(Stored dataset items)
++++++++++++++++++++

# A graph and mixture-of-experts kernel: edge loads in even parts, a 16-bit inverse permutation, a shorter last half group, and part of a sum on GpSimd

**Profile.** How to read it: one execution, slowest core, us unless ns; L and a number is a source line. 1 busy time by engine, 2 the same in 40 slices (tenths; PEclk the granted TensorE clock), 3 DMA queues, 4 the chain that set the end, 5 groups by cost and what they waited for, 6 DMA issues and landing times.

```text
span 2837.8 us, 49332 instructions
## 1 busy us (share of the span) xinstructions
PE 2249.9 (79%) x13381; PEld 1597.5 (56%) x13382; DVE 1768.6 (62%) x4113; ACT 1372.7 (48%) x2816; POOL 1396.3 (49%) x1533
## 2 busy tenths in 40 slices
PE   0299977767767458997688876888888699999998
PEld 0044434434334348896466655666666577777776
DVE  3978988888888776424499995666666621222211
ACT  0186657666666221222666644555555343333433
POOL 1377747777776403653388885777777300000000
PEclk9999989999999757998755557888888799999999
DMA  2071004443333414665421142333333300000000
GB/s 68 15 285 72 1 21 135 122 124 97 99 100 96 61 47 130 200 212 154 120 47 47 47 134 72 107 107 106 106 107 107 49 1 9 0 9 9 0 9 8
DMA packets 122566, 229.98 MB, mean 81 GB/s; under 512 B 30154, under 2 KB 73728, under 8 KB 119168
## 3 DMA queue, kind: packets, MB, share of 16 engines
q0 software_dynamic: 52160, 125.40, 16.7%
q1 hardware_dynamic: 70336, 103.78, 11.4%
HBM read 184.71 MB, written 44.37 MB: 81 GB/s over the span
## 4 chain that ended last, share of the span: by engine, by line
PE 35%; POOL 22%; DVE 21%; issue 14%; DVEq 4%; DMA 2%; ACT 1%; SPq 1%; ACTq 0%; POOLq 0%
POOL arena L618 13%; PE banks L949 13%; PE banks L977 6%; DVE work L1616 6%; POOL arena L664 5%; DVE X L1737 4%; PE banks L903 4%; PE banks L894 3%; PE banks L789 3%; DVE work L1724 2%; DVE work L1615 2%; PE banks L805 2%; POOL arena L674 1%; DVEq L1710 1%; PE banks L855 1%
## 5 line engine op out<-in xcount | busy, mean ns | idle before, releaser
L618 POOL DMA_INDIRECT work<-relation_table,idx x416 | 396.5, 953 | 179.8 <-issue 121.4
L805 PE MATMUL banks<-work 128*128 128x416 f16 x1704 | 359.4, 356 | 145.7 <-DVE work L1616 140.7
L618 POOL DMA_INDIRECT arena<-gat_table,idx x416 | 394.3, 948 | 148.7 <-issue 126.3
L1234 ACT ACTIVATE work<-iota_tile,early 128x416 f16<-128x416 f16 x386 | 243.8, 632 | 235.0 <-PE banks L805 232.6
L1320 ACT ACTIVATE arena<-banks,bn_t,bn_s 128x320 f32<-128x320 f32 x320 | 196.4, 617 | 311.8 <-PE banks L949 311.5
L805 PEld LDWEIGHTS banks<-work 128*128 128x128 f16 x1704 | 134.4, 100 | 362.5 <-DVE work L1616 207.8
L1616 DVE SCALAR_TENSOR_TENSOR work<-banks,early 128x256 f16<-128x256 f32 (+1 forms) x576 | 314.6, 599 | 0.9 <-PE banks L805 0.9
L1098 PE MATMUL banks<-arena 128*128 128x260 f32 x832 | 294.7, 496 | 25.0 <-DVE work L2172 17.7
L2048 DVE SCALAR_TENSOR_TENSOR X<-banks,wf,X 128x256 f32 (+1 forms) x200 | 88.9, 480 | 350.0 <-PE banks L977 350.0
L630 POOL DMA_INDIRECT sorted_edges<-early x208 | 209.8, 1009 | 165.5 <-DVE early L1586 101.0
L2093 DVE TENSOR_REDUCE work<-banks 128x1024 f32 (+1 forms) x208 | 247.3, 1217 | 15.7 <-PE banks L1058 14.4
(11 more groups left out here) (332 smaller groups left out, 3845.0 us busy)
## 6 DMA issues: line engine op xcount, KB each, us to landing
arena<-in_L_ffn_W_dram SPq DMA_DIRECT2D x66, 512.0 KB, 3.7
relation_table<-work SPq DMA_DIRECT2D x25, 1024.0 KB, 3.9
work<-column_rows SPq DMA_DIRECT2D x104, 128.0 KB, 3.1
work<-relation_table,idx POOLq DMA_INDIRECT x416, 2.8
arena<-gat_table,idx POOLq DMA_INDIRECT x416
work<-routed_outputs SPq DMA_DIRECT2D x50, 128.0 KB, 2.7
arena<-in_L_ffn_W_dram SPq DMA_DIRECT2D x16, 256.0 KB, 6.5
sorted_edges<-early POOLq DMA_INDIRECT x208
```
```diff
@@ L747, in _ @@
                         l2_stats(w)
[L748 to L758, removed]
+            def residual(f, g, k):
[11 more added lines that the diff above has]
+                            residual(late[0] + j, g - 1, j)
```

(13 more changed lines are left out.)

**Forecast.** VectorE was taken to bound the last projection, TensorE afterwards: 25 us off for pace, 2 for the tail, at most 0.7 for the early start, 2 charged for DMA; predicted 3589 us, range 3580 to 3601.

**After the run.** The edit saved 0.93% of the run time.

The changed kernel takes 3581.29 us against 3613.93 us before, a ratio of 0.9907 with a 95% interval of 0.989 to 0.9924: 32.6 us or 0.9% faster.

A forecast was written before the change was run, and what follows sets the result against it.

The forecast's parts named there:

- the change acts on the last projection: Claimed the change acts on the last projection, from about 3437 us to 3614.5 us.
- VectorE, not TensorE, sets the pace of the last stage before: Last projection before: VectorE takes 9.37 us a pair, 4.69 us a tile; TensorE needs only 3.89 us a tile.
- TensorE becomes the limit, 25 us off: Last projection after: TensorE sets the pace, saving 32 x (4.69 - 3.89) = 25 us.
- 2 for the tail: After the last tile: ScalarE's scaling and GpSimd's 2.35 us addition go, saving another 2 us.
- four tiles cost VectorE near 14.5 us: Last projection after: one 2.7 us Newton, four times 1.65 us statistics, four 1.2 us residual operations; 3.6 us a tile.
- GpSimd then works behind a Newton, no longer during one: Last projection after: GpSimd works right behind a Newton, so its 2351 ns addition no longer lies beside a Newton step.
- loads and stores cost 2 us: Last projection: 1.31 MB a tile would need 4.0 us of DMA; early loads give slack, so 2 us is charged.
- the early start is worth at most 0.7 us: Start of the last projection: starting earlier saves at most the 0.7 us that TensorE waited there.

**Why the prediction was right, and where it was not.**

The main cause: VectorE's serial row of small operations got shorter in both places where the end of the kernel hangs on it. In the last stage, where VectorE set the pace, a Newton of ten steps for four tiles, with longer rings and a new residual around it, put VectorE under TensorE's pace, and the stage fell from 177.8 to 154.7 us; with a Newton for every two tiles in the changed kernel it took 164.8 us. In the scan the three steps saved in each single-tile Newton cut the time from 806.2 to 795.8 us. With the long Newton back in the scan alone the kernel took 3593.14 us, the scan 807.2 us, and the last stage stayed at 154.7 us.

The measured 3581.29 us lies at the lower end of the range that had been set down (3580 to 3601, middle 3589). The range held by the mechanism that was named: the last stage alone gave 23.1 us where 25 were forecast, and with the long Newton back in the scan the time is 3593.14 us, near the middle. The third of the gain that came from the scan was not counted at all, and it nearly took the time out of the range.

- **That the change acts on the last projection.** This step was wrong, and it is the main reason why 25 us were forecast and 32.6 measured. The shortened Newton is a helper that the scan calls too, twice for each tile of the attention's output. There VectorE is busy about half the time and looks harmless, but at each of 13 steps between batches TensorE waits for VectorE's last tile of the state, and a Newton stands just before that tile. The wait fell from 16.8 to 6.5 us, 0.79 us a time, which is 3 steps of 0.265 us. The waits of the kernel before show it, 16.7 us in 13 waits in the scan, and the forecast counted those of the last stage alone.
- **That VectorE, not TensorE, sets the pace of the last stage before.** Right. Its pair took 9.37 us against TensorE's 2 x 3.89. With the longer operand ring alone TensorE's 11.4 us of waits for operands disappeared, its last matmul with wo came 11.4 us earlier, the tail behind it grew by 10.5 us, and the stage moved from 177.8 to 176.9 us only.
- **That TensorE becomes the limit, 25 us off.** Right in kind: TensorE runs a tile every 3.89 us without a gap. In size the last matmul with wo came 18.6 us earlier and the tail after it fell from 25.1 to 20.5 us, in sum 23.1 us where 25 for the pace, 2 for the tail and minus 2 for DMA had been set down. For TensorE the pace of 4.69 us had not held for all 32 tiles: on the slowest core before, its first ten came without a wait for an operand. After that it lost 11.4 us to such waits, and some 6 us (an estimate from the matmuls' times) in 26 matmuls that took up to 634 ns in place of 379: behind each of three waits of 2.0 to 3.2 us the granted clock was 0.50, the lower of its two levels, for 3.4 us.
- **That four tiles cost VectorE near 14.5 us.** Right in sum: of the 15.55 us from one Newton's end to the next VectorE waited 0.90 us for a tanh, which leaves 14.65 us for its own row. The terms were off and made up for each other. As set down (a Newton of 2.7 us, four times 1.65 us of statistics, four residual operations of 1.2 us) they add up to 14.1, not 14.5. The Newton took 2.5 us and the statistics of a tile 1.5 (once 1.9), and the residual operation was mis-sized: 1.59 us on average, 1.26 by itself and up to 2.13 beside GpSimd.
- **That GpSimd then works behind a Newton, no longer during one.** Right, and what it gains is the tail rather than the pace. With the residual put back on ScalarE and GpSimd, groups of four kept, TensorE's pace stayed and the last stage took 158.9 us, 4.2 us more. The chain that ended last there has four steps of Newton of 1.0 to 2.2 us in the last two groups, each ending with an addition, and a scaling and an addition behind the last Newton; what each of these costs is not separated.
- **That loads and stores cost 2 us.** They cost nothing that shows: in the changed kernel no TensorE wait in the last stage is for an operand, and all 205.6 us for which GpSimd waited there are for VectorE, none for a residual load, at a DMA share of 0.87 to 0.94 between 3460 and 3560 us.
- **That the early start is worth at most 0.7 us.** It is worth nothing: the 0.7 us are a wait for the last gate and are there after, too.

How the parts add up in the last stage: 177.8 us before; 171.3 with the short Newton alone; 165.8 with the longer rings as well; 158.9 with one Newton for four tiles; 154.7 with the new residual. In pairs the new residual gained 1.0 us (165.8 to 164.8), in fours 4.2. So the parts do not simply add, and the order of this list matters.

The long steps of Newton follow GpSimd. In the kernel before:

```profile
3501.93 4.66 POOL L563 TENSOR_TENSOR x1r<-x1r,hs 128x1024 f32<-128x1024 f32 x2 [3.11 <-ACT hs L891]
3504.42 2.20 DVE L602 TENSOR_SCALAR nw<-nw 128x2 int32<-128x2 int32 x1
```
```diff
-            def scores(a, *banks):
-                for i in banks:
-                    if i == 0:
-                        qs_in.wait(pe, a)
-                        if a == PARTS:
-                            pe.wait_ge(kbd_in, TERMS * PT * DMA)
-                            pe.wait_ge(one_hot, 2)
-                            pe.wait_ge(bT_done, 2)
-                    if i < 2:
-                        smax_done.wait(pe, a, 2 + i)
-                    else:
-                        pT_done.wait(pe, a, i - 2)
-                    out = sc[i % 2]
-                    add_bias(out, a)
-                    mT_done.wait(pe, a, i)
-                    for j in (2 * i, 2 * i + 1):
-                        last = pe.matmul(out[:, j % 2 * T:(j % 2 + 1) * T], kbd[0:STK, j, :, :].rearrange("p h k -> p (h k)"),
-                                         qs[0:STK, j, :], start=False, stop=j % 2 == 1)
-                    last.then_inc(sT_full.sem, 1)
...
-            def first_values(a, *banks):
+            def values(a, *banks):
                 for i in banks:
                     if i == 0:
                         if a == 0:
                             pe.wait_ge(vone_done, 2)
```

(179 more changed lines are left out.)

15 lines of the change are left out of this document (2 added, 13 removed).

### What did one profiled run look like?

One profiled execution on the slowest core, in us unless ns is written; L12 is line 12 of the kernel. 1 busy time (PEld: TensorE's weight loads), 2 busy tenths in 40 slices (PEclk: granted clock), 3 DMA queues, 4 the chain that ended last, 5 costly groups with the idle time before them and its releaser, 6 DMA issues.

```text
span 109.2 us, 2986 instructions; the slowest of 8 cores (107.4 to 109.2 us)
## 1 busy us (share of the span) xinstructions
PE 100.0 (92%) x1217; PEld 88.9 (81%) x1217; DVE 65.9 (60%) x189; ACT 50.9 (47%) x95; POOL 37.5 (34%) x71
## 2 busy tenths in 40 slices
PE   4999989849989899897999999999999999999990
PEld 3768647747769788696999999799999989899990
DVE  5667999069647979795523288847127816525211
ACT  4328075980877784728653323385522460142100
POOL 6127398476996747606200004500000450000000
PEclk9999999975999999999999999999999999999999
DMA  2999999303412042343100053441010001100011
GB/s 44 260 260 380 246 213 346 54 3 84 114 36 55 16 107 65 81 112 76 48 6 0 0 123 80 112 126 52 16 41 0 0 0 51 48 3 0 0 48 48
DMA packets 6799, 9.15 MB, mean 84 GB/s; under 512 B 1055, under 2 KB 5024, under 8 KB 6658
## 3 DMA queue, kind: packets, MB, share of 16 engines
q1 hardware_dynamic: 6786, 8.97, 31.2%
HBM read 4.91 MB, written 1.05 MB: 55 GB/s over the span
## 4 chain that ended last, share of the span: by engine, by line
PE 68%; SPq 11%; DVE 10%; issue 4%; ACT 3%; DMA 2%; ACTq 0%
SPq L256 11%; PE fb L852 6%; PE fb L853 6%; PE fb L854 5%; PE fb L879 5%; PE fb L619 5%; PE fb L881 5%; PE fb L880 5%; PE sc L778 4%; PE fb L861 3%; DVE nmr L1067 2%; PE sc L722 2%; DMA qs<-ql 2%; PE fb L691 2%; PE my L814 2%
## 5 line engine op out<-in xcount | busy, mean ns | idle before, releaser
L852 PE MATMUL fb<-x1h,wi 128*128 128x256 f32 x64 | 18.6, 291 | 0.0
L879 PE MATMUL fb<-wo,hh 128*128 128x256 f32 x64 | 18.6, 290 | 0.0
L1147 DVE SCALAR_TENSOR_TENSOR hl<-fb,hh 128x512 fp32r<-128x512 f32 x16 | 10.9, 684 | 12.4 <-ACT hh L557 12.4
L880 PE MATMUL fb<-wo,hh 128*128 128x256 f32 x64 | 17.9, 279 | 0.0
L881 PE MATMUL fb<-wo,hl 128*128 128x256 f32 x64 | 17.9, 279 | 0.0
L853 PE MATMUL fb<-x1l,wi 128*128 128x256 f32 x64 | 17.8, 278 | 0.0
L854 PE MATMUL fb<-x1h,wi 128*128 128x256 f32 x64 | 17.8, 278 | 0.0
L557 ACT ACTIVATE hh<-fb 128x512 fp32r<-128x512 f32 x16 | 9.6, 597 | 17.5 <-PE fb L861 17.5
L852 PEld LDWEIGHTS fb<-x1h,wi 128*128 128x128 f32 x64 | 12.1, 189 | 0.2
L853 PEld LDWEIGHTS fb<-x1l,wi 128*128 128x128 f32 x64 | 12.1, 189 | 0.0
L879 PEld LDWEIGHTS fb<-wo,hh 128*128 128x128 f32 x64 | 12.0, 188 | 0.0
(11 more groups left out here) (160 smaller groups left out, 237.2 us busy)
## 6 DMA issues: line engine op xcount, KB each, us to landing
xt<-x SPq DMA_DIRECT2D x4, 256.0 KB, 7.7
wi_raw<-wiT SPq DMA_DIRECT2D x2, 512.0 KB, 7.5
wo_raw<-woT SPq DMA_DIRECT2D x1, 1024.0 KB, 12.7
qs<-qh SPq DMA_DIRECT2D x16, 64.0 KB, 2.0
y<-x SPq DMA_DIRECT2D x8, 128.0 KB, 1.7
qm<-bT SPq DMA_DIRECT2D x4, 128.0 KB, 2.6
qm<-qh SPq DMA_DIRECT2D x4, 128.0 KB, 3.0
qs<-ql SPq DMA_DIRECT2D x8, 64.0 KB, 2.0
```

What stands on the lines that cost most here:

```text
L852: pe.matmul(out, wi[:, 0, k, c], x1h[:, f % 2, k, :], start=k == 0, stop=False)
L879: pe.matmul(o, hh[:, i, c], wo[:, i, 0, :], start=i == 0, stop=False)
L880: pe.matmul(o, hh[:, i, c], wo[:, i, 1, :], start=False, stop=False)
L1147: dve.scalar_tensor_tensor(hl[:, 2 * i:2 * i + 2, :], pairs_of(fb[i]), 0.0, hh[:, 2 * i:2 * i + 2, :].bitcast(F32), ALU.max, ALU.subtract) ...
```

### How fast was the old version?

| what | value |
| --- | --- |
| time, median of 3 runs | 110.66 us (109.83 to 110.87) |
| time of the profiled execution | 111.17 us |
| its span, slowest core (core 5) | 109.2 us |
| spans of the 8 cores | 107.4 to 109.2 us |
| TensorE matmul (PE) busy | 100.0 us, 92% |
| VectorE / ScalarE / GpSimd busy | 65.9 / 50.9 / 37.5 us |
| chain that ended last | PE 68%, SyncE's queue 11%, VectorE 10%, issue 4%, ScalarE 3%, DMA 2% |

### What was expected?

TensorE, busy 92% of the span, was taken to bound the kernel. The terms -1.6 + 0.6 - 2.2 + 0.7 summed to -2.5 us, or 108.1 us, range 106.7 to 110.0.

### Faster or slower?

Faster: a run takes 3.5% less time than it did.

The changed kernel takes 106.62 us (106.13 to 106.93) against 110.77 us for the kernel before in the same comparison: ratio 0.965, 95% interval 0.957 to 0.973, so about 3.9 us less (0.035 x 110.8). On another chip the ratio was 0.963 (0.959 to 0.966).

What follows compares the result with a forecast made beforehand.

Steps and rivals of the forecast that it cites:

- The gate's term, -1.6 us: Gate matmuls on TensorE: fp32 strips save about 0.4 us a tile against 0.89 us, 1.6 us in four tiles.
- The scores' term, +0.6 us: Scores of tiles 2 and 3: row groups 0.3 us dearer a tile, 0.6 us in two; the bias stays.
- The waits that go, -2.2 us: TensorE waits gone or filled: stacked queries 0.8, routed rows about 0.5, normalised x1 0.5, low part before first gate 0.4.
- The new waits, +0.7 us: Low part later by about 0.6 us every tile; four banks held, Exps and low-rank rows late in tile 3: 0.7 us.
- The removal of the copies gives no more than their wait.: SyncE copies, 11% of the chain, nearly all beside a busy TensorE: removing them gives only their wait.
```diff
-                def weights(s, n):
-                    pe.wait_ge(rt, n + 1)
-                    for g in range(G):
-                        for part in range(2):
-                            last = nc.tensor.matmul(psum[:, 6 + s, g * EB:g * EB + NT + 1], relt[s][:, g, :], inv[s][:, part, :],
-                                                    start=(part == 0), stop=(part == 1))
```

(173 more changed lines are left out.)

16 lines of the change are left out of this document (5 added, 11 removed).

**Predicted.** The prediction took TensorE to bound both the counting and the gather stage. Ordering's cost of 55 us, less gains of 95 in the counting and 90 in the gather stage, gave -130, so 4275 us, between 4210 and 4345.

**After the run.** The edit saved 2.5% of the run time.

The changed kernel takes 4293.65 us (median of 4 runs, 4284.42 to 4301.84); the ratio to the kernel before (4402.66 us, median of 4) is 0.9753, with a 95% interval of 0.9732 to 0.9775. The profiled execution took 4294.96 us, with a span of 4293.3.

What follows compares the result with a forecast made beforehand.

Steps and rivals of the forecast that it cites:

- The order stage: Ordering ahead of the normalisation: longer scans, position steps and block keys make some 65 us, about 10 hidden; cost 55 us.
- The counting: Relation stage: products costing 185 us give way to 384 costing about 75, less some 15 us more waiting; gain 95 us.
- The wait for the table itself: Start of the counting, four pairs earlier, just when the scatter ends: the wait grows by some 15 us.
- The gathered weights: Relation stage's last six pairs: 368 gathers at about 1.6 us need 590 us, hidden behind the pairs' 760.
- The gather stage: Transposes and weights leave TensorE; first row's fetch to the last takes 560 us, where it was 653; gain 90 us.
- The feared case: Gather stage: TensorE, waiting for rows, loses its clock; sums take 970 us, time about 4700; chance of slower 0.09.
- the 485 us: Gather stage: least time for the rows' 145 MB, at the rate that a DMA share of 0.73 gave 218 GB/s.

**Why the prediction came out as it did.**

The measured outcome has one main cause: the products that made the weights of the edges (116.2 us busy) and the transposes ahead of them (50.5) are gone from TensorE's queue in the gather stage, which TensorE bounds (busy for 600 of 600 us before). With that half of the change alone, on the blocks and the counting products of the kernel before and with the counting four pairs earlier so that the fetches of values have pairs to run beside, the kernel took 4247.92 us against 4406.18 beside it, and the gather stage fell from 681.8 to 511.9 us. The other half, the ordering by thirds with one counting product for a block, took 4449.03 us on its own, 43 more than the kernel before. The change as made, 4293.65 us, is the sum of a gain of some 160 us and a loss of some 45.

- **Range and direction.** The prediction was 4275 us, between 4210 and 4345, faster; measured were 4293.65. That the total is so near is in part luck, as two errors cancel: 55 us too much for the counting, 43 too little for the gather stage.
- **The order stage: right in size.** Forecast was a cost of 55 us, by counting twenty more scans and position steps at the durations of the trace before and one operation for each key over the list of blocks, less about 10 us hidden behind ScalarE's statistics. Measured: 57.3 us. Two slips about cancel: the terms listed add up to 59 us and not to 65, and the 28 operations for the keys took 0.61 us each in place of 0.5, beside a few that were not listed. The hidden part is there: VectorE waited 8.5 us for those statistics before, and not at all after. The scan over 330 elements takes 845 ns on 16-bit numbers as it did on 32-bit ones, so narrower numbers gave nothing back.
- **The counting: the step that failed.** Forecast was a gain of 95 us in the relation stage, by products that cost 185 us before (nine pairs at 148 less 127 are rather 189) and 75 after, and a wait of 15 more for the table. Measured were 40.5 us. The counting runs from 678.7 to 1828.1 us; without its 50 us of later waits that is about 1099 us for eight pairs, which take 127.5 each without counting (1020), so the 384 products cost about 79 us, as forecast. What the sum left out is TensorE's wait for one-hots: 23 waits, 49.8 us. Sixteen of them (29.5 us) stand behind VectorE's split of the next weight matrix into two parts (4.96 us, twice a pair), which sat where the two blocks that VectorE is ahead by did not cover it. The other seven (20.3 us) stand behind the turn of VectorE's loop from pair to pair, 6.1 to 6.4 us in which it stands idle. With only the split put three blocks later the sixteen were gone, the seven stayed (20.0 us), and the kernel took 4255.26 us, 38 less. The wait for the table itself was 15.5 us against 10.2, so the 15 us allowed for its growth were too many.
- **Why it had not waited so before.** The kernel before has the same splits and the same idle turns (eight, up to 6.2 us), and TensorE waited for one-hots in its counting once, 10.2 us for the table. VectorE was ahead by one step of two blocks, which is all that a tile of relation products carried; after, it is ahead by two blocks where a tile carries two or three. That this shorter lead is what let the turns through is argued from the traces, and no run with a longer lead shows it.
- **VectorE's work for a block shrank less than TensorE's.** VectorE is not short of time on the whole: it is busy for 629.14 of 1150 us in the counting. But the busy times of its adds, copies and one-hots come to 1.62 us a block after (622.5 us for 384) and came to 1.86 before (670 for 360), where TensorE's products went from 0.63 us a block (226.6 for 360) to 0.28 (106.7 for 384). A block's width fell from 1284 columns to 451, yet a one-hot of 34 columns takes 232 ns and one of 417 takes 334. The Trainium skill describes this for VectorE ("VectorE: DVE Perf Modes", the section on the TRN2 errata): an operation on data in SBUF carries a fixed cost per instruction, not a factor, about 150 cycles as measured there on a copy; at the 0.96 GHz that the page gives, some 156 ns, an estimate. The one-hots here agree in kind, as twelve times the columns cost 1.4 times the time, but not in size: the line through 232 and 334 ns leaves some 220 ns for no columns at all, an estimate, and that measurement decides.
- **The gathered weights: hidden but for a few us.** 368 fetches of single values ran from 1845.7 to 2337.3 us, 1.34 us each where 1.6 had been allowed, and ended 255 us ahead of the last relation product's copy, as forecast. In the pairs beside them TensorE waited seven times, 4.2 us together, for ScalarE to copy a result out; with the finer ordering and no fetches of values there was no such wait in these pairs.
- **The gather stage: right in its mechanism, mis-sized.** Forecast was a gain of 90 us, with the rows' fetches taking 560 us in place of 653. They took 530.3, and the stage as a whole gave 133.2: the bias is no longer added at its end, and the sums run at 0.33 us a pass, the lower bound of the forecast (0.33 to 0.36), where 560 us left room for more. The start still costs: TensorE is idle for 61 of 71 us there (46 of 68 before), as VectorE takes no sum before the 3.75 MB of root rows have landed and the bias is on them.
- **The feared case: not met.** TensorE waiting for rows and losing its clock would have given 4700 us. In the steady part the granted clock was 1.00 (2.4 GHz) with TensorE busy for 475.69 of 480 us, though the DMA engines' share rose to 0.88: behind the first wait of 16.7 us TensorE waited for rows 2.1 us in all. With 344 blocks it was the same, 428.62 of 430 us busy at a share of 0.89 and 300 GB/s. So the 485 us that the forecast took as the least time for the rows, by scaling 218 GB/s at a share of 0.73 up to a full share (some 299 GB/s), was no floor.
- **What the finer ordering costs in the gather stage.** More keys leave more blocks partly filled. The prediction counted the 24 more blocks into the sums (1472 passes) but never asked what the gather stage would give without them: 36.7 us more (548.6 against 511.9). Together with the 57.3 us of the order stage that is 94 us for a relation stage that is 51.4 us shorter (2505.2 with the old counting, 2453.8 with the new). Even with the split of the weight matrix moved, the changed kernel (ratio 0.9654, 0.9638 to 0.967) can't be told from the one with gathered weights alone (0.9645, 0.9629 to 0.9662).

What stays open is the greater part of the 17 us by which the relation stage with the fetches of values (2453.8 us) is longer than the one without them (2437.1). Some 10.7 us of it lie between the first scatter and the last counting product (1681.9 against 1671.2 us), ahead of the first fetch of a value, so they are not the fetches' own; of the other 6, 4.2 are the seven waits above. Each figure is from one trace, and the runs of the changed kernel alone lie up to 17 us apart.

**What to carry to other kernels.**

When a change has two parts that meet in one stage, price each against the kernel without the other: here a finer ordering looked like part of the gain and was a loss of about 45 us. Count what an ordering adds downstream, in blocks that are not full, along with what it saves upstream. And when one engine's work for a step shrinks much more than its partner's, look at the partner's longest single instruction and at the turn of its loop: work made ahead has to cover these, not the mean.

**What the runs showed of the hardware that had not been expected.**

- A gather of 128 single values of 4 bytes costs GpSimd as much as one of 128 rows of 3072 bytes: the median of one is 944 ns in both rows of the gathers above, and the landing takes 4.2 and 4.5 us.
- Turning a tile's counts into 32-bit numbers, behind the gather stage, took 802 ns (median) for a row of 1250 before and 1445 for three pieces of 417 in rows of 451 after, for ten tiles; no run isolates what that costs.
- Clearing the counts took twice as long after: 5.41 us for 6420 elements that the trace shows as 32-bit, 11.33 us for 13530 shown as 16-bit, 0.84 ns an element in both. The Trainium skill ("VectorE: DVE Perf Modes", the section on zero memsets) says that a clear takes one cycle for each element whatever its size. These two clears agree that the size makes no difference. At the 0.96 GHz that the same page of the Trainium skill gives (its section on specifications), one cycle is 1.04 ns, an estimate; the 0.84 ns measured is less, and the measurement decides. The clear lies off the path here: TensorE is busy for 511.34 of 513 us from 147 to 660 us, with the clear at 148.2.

++++++++++++++++++++

Lines containing the string "waiting" are the ones to copy from the entries above.

### WRITTEN ANSWER
- The counting: Relation stage: products costing 185 us give way to 384 costing about 75, less some 15 us more waiting; gain 95 us.
- The feared case: Gather stage: TensorE, waiting for rows, loses its clock; sums take 970 us, time about 4700; chance of slower 0.09.
- **The feared case: not met.** TensorE waiting for rows and losing its clock would have given 4700 us. In the steady part the granted clock was 1.00 (2.4 GHz) with TensorE busy for 475.69 of 480 us, though the DMA engines' share rose to 0.88: behind the first wait of 16.7 us TensorE waited for rows 2.1 us in all. With 344 blocks it was the same, 428.62 of 430 us busy at a share of 0.89 and 300 GB/s. So the 485 us that the forecast took as the least time for the rows, by scaling 218 GB/s at a share of 0.73 up to a full share (some 299 GB/s), was no floor.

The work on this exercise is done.